Your objective » Find each line in the records below that contains the word "split", and copy it out.

Data section »
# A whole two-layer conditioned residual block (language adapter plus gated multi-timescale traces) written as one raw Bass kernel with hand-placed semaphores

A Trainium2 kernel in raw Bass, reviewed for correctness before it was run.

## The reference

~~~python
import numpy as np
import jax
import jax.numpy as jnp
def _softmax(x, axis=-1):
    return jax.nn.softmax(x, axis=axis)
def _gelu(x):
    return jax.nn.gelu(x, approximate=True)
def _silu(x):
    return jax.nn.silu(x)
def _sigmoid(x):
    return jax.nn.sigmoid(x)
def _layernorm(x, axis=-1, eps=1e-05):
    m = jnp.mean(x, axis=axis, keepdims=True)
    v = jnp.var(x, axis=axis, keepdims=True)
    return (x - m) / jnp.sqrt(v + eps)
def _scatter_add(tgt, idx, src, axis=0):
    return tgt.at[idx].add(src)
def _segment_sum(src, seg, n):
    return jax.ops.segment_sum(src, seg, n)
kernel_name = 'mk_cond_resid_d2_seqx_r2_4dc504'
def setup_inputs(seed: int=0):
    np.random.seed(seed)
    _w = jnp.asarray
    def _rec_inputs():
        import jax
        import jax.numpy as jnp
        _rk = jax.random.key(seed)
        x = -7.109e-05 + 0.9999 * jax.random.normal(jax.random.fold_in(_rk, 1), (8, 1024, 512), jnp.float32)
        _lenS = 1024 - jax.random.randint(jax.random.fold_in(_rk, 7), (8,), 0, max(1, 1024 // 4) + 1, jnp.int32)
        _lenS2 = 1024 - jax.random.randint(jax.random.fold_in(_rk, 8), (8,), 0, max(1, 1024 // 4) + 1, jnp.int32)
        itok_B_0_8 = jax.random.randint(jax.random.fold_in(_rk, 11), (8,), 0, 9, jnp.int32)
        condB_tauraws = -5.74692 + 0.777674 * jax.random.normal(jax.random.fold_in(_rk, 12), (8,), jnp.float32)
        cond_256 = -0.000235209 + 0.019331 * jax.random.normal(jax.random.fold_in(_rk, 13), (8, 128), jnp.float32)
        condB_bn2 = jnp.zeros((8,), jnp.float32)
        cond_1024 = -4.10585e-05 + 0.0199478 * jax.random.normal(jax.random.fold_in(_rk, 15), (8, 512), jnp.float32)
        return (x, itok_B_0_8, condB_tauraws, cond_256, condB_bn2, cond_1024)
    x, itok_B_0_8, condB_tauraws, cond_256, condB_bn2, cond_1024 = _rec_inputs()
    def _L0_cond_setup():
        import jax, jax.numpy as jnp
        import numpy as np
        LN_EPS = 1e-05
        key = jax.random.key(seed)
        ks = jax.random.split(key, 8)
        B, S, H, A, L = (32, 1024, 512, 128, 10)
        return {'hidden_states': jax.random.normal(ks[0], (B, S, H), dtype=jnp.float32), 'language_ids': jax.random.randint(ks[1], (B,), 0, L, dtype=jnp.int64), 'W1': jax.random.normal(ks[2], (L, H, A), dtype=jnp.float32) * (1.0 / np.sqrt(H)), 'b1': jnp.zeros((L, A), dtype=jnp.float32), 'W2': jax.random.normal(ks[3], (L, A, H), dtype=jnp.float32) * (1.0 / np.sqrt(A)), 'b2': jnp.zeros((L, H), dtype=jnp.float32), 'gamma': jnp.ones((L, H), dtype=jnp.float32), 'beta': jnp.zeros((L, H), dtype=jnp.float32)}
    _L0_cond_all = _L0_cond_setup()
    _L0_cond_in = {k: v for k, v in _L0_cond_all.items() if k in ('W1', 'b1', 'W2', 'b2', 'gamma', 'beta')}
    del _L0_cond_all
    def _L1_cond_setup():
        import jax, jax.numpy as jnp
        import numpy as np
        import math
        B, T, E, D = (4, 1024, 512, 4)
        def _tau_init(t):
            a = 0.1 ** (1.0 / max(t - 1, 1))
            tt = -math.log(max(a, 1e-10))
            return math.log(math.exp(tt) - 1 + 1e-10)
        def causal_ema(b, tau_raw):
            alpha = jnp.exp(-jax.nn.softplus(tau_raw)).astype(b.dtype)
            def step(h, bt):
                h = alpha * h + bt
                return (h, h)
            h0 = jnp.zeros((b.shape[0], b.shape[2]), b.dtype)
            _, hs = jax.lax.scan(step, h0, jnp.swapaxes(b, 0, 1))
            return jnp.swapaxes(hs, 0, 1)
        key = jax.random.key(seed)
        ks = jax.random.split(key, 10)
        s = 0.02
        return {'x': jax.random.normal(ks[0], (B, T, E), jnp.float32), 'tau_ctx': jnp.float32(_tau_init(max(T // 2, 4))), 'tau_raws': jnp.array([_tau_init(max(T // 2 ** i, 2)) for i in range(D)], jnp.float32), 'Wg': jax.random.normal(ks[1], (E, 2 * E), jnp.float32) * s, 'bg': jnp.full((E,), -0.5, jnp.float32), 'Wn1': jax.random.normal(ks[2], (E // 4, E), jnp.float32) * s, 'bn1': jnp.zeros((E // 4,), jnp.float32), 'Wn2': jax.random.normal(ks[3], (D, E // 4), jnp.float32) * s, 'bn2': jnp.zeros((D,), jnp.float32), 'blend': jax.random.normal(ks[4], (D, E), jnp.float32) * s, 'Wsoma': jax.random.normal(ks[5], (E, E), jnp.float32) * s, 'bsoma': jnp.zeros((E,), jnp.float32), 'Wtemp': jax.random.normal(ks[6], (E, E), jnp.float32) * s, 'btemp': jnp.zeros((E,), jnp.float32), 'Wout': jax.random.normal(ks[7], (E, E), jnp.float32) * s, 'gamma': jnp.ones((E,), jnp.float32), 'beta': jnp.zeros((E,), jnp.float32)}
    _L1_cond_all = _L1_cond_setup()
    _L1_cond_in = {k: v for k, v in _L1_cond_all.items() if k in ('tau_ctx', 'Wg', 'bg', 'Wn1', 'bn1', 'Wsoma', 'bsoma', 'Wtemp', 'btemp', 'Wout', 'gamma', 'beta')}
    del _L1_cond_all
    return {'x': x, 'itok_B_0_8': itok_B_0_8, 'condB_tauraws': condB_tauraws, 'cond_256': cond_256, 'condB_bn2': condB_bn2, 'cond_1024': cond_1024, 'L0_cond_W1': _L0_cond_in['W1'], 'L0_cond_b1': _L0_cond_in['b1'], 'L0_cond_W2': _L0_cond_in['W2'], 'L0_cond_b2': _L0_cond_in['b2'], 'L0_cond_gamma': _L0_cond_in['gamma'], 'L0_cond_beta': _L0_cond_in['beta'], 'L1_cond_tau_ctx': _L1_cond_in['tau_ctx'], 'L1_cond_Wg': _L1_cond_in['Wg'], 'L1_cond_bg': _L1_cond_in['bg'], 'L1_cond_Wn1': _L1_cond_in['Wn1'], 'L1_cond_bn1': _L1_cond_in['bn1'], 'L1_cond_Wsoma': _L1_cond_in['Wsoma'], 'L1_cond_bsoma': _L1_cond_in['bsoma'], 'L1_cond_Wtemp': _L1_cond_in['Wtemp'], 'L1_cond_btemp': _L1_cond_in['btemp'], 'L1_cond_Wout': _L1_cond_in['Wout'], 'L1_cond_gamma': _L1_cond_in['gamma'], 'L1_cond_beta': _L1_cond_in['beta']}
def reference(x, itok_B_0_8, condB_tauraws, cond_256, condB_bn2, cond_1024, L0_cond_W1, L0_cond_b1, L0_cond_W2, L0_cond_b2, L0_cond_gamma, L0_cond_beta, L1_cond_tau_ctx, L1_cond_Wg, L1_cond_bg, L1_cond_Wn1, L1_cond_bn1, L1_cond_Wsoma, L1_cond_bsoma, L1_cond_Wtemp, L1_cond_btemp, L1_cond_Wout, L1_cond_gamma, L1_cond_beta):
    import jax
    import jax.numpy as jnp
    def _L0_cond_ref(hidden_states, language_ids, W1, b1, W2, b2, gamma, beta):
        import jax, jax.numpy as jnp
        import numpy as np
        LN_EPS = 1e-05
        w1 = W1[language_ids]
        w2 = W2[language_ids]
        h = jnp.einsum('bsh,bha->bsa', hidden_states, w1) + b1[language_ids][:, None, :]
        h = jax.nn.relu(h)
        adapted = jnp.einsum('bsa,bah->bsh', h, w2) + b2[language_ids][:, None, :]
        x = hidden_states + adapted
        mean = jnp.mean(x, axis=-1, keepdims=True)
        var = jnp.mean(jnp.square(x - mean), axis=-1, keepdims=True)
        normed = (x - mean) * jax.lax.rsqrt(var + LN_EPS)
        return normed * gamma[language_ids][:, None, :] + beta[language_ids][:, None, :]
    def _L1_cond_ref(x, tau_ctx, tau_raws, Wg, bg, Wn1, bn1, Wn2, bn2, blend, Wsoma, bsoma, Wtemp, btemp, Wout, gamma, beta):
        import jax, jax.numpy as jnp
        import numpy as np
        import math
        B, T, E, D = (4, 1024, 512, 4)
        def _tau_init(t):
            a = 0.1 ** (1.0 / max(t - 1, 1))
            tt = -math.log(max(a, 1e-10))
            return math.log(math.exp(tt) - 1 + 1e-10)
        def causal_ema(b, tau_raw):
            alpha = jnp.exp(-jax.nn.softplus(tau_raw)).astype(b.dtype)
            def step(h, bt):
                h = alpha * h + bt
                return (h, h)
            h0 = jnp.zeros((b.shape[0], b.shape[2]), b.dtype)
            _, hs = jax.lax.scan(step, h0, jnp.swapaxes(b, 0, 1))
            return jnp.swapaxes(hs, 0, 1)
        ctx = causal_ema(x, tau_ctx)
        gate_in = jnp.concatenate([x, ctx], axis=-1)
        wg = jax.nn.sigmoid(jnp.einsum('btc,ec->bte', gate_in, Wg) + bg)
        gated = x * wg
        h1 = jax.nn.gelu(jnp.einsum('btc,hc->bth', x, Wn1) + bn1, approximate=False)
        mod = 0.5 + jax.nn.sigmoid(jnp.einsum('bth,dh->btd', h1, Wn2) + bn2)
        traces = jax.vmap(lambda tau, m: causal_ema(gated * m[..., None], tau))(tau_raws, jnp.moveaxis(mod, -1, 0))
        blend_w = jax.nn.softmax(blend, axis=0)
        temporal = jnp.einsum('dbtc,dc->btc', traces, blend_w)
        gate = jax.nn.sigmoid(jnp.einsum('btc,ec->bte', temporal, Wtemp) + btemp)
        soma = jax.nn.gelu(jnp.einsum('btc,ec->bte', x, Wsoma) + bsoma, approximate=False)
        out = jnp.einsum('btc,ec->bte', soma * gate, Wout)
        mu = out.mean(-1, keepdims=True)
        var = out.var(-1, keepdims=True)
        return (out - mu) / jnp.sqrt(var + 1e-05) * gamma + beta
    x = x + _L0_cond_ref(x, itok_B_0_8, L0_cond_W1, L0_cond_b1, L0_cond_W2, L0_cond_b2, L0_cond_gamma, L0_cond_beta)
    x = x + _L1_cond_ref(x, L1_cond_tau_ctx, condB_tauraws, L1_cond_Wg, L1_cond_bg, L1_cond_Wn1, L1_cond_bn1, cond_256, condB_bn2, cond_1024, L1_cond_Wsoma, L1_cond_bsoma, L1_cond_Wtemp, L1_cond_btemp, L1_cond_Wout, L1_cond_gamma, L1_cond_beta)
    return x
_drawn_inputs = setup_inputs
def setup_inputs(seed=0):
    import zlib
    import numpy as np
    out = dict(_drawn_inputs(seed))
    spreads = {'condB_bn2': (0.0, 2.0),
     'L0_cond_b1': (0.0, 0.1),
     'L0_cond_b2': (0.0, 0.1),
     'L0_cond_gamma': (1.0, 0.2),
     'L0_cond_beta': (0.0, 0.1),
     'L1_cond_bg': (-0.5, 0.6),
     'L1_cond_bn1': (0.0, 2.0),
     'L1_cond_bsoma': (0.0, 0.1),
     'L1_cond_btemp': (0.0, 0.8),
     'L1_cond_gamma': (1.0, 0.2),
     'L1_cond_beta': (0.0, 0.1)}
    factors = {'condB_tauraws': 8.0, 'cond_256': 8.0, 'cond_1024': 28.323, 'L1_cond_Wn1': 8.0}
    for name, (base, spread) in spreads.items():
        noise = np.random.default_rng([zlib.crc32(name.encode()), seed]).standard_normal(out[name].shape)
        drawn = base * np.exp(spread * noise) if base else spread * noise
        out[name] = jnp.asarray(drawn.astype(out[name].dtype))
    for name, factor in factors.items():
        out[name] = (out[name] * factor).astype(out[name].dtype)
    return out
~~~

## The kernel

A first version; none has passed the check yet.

Output for this task »
        ks = jax.random.split(key, 8)
        ks = jax.random.split(key, 10)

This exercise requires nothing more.